Linda Erdreich, a senior managing scientist at Exponent, a global engineering and science consulting firm, disagreed. She appeared at the request of CTIA, the lobbying arm of the U.S. wireless industry. The group has long maintained that cellphone radiation has no impact on human health.
In her testimony, Erdreich said there is no scientific evidence to link cancer and cellphones. Under hard questioning by Sen. Arlen Specter, D-Pa., however, she declined to say that a link is impossible.

Wireless is a $4 trillion-a-year industry and growing rapidly. Currently, there are more than 4 billion wireless users worldwide. About 270 million are in the USA.

CTIA has consistently argued that radiation from cellphones has no impact on human health, and the group did so again Monday after the hearing.

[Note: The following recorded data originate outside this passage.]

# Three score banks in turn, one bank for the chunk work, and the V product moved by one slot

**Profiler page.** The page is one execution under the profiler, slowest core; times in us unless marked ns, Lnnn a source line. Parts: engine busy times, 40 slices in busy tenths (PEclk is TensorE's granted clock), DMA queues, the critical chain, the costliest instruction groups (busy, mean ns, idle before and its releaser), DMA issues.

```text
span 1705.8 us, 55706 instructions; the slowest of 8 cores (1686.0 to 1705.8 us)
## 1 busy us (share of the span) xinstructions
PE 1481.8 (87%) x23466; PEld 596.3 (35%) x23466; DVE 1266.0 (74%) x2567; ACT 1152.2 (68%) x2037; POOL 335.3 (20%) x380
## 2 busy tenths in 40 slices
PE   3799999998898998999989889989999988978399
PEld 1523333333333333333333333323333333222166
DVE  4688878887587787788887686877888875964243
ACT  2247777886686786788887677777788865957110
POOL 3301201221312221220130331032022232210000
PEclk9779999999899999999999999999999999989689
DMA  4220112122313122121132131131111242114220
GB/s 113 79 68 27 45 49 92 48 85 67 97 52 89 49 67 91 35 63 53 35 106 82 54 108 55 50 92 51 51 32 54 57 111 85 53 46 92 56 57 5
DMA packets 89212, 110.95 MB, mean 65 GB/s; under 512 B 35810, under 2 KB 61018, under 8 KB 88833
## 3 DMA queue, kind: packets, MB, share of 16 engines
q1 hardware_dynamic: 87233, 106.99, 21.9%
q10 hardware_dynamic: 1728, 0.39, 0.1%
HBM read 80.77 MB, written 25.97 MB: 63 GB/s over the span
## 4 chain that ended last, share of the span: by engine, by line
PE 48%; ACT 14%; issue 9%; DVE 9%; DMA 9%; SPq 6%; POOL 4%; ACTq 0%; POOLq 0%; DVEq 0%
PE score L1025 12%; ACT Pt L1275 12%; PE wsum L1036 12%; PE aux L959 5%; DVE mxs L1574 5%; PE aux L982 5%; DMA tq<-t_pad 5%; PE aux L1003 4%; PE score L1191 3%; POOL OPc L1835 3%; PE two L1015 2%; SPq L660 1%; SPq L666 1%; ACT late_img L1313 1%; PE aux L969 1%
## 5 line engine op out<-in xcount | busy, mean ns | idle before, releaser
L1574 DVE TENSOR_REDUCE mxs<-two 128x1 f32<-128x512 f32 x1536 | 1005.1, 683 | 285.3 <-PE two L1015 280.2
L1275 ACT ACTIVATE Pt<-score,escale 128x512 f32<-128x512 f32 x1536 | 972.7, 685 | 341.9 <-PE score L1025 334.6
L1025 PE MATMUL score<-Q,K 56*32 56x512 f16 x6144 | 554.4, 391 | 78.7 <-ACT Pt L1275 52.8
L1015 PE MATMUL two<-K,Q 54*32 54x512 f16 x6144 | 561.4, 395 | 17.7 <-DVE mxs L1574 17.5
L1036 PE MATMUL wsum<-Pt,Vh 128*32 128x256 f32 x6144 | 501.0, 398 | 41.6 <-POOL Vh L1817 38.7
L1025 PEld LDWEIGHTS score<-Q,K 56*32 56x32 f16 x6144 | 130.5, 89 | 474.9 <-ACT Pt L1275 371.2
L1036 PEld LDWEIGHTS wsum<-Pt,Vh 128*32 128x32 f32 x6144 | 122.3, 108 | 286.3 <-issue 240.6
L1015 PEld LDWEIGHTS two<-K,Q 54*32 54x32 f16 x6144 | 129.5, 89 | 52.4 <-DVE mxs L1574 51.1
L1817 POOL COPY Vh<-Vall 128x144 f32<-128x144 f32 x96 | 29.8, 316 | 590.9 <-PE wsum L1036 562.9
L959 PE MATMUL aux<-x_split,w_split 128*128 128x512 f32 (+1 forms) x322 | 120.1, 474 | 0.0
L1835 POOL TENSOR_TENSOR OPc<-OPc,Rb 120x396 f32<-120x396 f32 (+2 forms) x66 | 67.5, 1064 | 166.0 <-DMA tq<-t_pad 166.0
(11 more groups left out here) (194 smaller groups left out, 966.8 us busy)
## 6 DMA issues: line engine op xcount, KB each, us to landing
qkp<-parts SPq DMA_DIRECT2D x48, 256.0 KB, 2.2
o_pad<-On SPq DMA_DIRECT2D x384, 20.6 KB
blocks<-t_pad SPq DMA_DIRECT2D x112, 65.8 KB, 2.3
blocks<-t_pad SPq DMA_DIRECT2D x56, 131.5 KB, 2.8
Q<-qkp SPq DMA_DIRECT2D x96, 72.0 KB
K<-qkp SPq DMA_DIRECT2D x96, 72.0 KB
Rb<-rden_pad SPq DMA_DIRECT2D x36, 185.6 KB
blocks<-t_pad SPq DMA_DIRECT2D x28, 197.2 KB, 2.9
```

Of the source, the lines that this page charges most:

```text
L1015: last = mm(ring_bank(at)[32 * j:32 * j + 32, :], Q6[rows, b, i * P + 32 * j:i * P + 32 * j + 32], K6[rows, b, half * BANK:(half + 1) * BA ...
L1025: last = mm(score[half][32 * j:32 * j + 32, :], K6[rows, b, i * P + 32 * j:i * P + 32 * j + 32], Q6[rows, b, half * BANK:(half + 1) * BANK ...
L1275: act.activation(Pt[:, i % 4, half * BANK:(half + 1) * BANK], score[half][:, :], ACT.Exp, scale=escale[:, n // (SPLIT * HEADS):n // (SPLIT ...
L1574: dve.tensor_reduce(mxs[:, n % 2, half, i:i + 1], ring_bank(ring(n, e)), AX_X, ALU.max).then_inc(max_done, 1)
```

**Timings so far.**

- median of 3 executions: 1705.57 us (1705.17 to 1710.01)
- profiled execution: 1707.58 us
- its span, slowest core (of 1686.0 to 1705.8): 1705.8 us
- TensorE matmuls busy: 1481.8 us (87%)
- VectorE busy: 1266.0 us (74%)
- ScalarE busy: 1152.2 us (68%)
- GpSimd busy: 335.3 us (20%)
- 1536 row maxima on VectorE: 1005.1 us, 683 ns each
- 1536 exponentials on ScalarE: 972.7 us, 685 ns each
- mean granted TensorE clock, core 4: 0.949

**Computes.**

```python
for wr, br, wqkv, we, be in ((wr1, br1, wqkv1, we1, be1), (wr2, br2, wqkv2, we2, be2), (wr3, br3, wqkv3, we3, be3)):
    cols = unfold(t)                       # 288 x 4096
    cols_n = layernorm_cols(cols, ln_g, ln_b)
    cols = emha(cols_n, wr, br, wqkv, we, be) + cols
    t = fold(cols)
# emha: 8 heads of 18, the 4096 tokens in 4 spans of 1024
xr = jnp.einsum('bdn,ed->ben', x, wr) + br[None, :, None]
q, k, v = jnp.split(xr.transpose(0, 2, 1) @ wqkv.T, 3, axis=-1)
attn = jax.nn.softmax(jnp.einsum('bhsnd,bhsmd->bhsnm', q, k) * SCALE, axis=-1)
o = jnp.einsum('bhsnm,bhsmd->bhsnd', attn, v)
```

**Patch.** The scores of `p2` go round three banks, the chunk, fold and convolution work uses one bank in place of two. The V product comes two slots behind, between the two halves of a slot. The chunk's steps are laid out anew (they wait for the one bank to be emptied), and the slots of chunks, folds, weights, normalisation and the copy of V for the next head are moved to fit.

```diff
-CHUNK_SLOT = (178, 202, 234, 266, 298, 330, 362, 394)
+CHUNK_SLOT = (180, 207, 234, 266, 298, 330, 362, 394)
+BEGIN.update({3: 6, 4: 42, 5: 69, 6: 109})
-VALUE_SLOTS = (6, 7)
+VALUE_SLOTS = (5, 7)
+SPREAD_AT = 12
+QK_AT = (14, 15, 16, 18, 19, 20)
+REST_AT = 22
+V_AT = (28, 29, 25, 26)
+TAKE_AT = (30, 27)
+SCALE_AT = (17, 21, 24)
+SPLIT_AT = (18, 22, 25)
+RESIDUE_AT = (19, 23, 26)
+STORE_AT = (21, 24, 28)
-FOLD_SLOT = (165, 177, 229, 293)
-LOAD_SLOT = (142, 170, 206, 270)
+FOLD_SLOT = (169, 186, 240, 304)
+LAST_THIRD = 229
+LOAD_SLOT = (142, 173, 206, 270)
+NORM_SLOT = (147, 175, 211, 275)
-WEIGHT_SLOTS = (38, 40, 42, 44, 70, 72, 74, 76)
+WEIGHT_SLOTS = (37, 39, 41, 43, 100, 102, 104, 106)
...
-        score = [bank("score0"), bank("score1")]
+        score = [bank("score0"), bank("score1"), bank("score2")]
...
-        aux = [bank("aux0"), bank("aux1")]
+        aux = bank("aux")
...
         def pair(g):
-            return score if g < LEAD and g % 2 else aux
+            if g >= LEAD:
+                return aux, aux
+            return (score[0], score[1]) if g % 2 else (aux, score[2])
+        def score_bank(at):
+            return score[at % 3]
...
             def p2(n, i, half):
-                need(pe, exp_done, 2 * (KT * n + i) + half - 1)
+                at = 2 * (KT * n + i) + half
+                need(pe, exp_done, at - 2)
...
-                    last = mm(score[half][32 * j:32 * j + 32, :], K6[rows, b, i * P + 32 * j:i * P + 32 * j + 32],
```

CTIA’s view is shared by the Federal Communications Commission, which sets cellphone radiation standards for the USA.

The problem: The FCC’s standards were set 17 years ago, when cellphones and usage patterns were much different, said Devra Lee Davis, a professor in the Department of Epidemiology of the Graduate School of Public Health, University of Pittsburgh.

The FCC’s standards are based on the effects of cellphone radiation on a “200-pound man with an 11-pound head” who talks for just six minutes a day, she told the committee.
Davis said more research is needed on long-term cellphone usage, with a special focus on children.